Relation to Prior Work: While the authors have a nice summary of related works, the related works section would be greatly improved if the authors discussed specifically how these prior methods relate to this paper. The authors should also discuss the relationship to [1] and ideally compare against it. The two methods seem rather similar, with one important difference being that this method proposes to stochastically generate next states and actions, rather than predict only states. [1] Goal-Aware Prediction: Learning to Model What Matters. Nair, Suraj et al. ICML 2020.

Reproducibility: Yes

Additional Feedback: When generating rollouts, do the authors “mix” the generators in ensemble? In particular, given an initial state s, action a, and goal g, I use generator 1 to sample a new state s_2 and new action a_2. To generate state s_3 and action a_3, do I use generator 1 again, or do I randomly sample a new generator? From “These hypothetical trajectories are all generated using a different randomly chosen GAN at each time-step, so for example q,c s q,c t+w is generated from a random generator in the ensemble conditioned on (s t+w−1 , g).“ it sounds like there is mixing going on.

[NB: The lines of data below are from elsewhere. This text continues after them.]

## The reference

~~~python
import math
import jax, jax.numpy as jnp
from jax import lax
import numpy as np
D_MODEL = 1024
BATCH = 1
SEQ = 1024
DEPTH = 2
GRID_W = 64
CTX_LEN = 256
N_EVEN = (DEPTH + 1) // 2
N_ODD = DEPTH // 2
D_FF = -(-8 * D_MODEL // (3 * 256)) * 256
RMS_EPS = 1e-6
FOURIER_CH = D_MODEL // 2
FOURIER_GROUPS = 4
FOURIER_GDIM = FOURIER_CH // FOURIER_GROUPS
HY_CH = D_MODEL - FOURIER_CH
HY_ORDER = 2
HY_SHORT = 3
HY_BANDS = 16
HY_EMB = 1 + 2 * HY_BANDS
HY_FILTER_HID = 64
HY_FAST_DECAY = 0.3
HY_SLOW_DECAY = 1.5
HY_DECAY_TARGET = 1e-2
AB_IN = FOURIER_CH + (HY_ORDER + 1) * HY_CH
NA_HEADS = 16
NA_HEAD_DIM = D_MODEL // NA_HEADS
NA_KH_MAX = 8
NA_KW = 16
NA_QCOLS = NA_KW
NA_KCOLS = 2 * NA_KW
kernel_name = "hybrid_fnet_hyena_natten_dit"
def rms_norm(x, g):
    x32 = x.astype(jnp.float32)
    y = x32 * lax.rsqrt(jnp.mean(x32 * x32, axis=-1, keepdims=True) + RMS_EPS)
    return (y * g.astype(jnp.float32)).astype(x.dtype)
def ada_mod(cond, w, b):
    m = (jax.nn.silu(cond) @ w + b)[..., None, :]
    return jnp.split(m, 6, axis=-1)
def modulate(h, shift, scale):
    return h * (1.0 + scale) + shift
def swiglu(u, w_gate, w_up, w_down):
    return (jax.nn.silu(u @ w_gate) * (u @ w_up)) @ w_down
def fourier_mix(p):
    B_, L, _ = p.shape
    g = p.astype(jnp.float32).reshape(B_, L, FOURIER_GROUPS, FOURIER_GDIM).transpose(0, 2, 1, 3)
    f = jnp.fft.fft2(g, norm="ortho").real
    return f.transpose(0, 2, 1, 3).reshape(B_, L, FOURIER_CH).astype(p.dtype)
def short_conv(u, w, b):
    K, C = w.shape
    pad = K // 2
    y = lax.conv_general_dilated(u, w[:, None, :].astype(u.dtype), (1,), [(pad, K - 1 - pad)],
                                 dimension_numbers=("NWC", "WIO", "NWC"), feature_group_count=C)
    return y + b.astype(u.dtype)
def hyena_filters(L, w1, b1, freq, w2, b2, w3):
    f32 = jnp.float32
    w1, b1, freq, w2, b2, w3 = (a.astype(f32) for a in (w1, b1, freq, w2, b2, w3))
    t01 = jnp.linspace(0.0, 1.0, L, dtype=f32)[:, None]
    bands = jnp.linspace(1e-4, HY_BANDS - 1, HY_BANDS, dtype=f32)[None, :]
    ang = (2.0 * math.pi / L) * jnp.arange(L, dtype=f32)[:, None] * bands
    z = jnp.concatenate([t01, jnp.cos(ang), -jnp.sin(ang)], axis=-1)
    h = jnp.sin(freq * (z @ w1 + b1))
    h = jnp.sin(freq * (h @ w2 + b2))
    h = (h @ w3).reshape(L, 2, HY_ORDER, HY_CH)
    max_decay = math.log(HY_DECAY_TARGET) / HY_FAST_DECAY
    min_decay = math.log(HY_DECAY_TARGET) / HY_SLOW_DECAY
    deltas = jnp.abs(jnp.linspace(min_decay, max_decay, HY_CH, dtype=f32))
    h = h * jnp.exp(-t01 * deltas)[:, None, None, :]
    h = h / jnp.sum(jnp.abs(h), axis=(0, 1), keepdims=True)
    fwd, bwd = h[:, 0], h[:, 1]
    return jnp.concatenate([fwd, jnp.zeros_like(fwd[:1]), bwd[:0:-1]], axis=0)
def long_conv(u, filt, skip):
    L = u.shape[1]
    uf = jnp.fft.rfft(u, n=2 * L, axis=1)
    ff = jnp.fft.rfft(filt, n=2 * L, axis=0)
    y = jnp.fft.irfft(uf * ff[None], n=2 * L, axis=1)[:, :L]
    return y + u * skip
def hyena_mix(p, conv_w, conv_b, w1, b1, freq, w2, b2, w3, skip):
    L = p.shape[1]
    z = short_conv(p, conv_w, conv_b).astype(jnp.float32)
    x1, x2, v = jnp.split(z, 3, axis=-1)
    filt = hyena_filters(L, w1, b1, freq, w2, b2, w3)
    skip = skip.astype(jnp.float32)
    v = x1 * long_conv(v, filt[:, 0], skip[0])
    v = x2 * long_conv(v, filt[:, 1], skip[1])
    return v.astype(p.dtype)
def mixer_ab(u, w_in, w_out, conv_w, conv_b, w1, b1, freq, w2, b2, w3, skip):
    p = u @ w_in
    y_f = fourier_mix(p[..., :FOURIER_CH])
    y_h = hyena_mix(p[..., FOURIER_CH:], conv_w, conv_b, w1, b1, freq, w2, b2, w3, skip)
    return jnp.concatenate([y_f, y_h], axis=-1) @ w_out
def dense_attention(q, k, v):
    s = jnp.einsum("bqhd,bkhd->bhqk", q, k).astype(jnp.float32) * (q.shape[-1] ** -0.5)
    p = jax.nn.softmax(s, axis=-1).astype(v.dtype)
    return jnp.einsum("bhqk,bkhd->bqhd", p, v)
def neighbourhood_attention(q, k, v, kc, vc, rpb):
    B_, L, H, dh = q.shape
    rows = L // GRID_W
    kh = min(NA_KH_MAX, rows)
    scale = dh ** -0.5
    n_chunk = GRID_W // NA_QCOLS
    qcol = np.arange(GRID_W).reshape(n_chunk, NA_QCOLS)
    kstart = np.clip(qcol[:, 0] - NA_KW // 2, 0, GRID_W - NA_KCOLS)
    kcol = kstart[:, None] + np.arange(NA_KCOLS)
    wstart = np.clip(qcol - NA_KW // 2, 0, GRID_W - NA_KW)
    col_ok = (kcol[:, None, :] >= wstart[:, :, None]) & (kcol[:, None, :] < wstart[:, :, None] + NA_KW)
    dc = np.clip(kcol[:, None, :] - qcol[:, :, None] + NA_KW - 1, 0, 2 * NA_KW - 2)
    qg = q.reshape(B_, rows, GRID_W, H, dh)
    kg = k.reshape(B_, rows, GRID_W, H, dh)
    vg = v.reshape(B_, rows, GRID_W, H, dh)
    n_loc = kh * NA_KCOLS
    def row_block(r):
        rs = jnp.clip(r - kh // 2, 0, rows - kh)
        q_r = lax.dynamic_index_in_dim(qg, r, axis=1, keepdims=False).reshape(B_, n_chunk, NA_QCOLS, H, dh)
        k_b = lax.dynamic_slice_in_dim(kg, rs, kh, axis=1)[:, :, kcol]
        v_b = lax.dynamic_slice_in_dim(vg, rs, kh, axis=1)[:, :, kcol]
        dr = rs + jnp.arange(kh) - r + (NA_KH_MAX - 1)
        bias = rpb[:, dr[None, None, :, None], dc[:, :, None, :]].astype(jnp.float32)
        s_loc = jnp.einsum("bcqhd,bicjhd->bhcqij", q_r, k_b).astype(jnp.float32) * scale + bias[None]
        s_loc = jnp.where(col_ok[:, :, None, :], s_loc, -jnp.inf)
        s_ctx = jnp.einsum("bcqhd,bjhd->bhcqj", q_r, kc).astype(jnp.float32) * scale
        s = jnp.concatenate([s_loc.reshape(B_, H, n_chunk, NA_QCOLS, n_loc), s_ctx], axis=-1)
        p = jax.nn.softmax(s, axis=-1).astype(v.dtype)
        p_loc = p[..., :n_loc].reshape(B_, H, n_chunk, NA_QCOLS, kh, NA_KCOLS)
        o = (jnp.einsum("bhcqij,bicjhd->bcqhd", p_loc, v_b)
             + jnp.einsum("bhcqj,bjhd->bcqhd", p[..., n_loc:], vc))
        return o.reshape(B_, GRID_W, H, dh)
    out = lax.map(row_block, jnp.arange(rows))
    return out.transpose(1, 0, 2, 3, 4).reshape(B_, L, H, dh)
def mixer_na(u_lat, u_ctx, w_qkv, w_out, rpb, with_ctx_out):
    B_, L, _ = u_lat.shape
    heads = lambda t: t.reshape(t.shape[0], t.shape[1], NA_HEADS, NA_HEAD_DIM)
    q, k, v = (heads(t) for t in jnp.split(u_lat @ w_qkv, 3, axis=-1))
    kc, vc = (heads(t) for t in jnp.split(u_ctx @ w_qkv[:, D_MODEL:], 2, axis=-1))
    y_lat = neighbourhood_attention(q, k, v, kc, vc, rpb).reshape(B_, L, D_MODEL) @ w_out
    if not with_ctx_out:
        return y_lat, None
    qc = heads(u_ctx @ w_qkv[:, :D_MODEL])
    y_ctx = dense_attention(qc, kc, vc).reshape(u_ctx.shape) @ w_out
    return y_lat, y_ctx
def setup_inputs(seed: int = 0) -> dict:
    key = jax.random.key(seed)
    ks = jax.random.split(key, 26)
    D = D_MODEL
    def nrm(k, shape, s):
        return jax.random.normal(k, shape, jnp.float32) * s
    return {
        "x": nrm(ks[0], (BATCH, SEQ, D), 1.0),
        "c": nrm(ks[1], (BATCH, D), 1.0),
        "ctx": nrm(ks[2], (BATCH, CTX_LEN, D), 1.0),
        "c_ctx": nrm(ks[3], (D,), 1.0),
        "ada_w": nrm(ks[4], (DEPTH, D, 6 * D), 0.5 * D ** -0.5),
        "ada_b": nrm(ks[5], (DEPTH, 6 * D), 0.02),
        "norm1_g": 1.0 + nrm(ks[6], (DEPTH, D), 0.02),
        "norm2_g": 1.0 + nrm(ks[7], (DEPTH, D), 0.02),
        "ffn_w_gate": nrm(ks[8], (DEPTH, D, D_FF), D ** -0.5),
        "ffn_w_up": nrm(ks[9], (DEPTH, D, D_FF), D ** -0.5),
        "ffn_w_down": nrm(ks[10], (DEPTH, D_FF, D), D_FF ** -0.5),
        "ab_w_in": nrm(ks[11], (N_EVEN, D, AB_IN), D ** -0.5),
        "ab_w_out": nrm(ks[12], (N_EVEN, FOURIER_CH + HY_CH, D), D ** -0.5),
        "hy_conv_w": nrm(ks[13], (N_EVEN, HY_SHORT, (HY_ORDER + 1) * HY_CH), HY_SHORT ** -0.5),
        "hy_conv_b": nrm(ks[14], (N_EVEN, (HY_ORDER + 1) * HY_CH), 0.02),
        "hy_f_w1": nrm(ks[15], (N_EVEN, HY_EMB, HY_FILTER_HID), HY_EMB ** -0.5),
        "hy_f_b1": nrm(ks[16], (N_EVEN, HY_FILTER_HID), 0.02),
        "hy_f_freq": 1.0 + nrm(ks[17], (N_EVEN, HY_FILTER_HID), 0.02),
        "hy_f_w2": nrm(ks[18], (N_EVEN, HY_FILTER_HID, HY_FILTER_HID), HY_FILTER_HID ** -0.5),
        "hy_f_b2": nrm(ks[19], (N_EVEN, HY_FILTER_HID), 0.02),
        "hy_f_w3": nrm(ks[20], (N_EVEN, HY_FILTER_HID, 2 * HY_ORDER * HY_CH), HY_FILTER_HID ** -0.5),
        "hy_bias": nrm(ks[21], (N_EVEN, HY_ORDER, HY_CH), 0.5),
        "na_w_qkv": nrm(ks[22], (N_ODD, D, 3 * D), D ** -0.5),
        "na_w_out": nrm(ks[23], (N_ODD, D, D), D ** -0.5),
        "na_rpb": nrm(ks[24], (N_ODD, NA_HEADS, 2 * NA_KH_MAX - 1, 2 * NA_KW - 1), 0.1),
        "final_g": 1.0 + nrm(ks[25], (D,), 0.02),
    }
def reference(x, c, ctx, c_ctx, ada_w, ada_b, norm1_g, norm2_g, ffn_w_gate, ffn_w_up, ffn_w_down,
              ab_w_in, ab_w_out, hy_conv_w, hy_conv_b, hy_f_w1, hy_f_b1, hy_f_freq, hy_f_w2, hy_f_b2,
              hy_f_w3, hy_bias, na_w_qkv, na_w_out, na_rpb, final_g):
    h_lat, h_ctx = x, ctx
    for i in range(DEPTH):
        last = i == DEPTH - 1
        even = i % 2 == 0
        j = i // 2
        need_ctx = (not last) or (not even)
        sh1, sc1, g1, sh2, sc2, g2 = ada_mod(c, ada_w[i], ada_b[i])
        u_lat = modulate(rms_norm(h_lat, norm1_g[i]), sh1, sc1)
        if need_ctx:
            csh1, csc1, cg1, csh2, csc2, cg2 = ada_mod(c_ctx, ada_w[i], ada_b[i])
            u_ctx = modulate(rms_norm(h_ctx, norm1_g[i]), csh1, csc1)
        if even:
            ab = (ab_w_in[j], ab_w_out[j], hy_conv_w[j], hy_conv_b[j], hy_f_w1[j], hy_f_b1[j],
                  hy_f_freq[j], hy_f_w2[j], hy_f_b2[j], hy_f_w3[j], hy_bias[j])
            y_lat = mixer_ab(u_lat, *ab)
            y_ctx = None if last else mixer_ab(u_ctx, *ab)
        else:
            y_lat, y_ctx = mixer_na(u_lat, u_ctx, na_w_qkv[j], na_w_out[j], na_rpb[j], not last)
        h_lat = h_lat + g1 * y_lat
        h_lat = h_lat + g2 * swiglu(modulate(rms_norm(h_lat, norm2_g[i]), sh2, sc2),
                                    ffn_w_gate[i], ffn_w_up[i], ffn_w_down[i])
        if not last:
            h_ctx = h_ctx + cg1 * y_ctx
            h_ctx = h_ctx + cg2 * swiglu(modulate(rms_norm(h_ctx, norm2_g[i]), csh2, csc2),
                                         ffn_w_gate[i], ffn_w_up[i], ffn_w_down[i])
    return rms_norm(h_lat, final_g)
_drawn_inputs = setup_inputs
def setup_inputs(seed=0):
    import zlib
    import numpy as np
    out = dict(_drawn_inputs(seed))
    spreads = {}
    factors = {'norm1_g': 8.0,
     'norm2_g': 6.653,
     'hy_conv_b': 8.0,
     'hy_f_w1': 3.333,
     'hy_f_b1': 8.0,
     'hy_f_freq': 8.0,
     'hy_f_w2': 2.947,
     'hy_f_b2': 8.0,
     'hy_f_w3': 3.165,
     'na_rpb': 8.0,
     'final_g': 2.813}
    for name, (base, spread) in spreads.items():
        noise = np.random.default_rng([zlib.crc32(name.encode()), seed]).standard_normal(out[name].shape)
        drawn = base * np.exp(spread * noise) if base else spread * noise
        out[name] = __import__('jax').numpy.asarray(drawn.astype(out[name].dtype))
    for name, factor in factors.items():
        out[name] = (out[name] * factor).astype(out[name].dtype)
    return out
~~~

If so, this seems like an interesting, but rather non-conventional technique. How important was this design decision? It would also be good to see an ablation that also shows how important the trajectory-based loss is, given that the author say that it is “crucial for good performance.” How sensitive is the method to the parameter lambda? -- I read the author rebuttal. Thank you for clarifying. I am keeping my score.

Review 4

Summary and Contributions: This paper proposes to use GAN to solve goal-conditioned Reinforcement Learning tasks. Conditioning on the goal, their GAN can predict the current action and the next state based on the current state. They train an ensemble of several GANs on the relabeled trajectories. They then do model-based planning with the stochastic generative models and achieve 4-8 times more sample efficiency. --- Update --- The author rebuttal addressed my issue partially. I appreciate the demonstration that shows HER's performance degrades w.r.t. num_updates. I agree that it's unnecessary to compare with those variants I mentioned. Still, the paper could be more solid if the authors can study more thoroughly and make fairer comparisons, which can help us understand each component's benefit better. I maintain my score.

Strengths: This work integrates the recent achievement in the deep generative model into the goal-conditioned reinforcement learning. They train the goal-condition model in a hindsight way to solve the sparse reward problem, which combines the advantage of planning method and HER and achieves high sample efficiency. The improvement is very significant and will inspire future works.

Weaknesses: As mentioned in conclusion, the experimental domain is not very challenging. Those domains have a simple forward model, and the planning horizon is typically very short. The proposed model-based approaches may take advantage of that.

Correctness: Yes.

Clarity: The paper is clear.

Relation to Prior Work: Yes

Reproducibility: Yes

Additional Feedback: I have several minor issues: 1. The proposed methods require a more significant number of gradient descent to train the ensemble model. Am I right? What if we do more updates per epoch for HER or other baselines? Sometimes increasing the num_update_per_epoch may increase the data-efficiency in the goal-conditioned RL. 2. What is the performance of HER if we learn an ensemble of the policies? 3. I wonder if we can combine HER with a forward model and do a model-based search. This should be a very straightforward baseline to compare. 4. The figure indices on line 273 and 277 are missing. I would raise my score if the author can address my issues.